Instructions to follow: Copy each line below that includes "LDWEIGHTS".

[Start of section]

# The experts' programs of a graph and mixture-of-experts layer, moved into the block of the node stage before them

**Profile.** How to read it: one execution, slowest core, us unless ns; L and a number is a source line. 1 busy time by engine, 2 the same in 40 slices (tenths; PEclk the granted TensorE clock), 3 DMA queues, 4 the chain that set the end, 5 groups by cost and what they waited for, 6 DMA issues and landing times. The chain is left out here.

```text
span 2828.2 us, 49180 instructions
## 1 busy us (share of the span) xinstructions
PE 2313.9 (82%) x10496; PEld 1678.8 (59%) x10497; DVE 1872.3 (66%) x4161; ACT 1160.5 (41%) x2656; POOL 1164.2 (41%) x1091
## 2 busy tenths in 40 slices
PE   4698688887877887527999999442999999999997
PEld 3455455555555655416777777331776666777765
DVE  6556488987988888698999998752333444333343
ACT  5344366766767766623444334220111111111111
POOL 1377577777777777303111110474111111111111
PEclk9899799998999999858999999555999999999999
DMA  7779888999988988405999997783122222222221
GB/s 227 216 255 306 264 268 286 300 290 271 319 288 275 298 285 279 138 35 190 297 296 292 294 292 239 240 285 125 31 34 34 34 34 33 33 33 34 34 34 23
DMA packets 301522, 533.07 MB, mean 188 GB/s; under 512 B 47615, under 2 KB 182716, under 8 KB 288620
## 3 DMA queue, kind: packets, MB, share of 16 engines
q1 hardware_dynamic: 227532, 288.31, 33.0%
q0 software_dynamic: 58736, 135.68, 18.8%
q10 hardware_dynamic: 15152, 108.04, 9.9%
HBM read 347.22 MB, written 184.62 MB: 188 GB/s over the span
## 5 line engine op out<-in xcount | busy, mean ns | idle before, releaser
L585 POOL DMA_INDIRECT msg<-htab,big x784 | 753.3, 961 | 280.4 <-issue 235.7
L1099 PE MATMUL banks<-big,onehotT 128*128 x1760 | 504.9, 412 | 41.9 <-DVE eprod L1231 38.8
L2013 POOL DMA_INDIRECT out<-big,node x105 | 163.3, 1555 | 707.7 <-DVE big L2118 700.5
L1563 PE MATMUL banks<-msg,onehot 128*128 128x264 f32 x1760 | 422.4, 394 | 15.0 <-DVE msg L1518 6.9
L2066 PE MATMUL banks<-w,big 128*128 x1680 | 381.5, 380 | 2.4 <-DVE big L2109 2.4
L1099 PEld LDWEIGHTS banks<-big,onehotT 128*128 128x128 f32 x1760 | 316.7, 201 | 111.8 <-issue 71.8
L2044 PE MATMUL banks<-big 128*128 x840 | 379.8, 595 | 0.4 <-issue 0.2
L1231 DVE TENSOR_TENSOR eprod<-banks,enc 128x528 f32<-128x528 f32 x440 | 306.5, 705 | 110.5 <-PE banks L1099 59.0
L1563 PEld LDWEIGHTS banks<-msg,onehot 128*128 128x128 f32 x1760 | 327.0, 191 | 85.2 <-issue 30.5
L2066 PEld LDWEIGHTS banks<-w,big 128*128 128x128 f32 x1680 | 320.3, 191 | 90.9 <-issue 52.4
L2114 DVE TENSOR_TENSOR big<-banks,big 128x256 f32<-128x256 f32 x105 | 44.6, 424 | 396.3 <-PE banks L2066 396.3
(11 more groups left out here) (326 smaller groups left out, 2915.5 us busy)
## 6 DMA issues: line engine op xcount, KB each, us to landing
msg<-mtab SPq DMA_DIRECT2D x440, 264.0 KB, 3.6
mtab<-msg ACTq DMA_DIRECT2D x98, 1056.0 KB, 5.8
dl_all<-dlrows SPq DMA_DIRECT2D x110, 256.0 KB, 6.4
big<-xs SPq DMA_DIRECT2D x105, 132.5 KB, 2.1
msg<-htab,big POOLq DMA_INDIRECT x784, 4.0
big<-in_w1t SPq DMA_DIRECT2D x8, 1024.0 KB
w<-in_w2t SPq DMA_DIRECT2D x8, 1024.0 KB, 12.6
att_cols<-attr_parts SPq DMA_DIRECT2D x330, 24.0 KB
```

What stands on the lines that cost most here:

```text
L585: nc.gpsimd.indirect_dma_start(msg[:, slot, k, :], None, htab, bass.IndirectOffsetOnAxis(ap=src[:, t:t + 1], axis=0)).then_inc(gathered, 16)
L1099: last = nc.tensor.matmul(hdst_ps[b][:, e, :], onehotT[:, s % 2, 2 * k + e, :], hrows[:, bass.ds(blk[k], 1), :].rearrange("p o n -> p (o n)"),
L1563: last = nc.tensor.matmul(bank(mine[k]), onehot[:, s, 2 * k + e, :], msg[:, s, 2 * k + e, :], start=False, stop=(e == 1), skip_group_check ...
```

[End of section]

Output of the exercise:
L1099 PEld LDWEIGHTS banks<-big,onehotT 128*128 128x128 f32 x1760 | 316.7, 201 | 111.8 <-issue 71.8
L1563 PEld LDWEIGHTS banks<-msg,onehot 128*128 128x128 f32 x1760 | 327.0, 191 | 85.2 <-issue 30.5
L2066 PEld LDWEIGHTS banks<-w,big 128*128 128x128 f32 x1680 | 320.3, 191 | 90.9 <-issue 52.4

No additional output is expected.